Glossário técnico · Por Jean Hebert

Amortecimento de choque

Em resumo · Amortecimento de choque: função do pneu calibrado de absorver impactos e vibrações do terreno.

Também chamado de: absorção de impacto, absorção de choque, amortecimento de vibração, conforto de rodagem.

O pneu é o primeiro amortecedor — e o selante é o guardião da pressão

Amortecimento de choque não começa na suspensão: começa na coluna de ar comprimido dentro do pneu. O ar é o primeiro elemento a se deformar sob o impacto e a devolver o pneu ao formato redondo na rolagem. Quando a pressão cai — por furo, porosidade da borracha ou pelo ciclo natural de recalibragem que os fabricantes recomendam a cada 10 a 15 dias —, o pneu sai da deformação projetada: a banda apoia irregular, a carcaça flexiona demais e a vibração passa a ser amplificada em vez de absorvida. É o cenário clássico de uma pickup de luxo transportando carga sensível: o furo na serra não é apenas um furo, é o início de uma vibração que pode danificar a obra ou o equipamento na cabine, com prejuízo múltiplas vezes superior ao valor do pneu.

O selante TEX impede que essa pressão se perca. No instante do furo, as fibras de aramida e os polímeros formam um plug físico de dentro para fora, vedando a passagem de ar na hora. O pneu tratado permanece calibrado por semanas ou meses, enquanto estiver em serviço, em vez de cair no ciclo de 10 a 15 dias. Com a pressão estável, a função de amortecimento original do pneu é preservada em todas as rotações — e é essa estabilidade que transforma o pneu em um amortecedor confiável em qualquer terreno.

Numa CG 160 carregada de ração e ferramenta, furar a 15 km de casa em estrada de chão é um cenário que muda com o selante: o furo veda na hora, a pressão se mantém e o amortecimento continua cumprindo o papel dele no terreno irregular, sem obrigar o agricultor a empurrar a moto até a borracharia mais próxima.

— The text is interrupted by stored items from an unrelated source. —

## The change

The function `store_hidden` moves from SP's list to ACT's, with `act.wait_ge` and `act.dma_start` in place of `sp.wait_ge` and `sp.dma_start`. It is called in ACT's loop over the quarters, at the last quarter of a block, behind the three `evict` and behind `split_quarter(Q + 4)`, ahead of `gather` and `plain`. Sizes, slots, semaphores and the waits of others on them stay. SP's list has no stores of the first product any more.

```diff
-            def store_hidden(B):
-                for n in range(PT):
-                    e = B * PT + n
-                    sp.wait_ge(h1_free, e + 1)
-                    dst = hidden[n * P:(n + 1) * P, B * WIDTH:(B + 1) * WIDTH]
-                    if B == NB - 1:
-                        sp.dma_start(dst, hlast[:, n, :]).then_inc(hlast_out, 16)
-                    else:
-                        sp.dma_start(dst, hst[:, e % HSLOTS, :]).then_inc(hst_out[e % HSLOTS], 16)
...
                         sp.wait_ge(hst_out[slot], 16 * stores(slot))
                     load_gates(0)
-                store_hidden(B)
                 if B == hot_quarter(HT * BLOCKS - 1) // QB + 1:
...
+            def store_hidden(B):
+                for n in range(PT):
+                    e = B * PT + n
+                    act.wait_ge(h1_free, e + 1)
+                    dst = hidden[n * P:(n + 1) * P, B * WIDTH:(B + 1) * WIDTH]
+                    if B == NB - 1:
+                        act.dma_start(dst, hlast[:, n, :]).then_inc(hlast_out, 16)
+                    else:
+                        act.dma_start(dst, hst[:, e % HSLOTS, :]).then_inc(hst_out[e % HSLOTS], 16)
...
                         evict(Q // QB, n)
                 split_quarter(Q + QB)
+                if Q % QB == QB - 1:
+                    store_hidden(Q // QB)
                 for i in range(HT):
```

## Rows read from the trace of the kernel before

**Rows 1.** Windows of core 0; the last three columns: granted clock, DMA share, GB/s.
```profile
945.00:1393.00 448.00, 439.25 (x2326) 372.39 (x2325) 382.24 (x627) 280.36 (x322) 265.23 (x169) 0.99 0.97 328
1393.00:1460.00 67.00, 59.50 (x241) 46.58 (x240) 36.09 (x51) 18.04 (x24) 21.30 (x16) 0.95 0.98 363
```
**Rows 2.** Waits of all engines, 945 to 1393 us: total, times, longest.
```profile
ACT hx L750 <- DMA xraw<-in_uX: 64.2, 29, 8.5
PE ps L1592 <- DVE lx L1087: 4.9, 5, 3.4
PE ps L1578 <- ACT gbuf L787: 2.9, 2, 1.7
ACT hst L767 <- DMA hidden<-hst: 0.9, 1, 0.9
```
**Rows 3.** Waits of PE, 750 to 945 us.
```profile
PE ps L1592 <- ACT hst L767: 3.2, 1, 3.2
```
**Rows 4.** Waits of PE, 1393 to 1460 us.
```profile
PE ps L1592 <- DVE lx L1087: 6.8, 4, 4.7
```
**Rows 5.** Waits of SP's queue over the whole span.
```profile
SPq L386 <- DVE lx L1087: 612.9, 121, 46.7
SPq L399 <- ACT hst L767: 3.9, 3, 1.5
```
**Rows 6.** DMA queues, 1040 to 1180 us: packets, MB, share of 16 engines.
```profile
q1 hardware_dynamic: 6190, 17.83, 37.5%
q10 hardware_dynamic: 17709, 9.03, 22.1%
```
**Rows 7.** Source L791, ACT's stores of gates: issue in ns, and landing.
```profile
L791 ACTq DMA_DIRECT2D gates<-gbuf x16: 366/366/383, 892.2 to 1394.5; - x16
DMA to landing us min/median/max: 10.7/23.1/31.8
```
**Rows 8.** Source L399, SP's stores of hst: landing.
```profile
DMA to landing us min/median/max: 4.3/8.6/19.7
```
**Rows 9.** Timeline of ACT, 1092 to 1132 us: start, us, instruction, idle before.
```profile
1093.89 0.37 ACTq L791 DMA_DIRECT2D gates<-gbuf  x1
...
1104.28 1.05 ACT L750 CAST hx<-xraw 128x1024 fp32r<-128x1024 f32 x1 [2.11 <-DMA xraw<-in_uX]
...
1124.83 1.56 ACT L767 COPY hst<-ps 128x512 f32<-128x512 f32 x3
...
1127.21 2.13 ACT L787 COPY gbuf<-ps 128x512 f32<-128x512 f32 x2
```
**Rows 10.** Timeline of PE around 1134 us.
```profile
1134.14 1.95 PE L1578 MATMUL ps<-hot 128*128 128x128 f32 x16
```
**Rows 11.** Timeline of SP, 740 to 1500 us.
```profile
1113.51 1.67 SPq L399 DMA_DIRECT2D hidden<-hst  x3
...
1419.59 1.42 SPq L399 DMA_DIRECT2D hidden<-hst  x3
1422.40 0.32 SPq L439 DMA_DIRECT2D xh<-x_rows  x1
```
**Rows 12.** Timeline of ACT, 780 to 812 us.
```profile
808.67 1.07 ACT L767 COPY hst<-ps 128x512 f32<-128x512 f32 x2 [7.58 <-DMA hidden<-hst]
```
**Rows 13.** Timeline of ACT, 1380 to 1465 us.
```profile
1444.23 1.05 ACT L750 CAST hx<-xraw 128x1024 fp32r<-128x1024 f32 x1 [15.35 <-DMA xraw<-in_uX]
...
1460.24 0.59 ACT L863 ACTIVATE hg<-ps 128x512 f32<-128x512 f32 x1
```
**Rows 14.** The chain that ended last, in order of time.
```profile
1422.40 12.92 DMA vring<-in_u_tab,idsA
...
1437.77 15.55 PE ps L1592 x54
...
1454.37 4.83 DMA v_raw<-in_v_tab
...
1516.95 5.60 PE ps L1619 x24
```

O que o selante faz pelo amortecimento — e o que ele não é

É preciso separar a física do pneu da física do selante. O selante não endurece a borracha, não adiciona rigidez lateral e não substitui amortecedor, bucha ou geometria. O manual técnico é explícito: a aplicação exige sistema de direção, suspensão, amortecimento, freios e pneus em boas condições. Pneu tratado com suspensão condenada continua com problema de chassis — e o gel não absorve choque por conta própria.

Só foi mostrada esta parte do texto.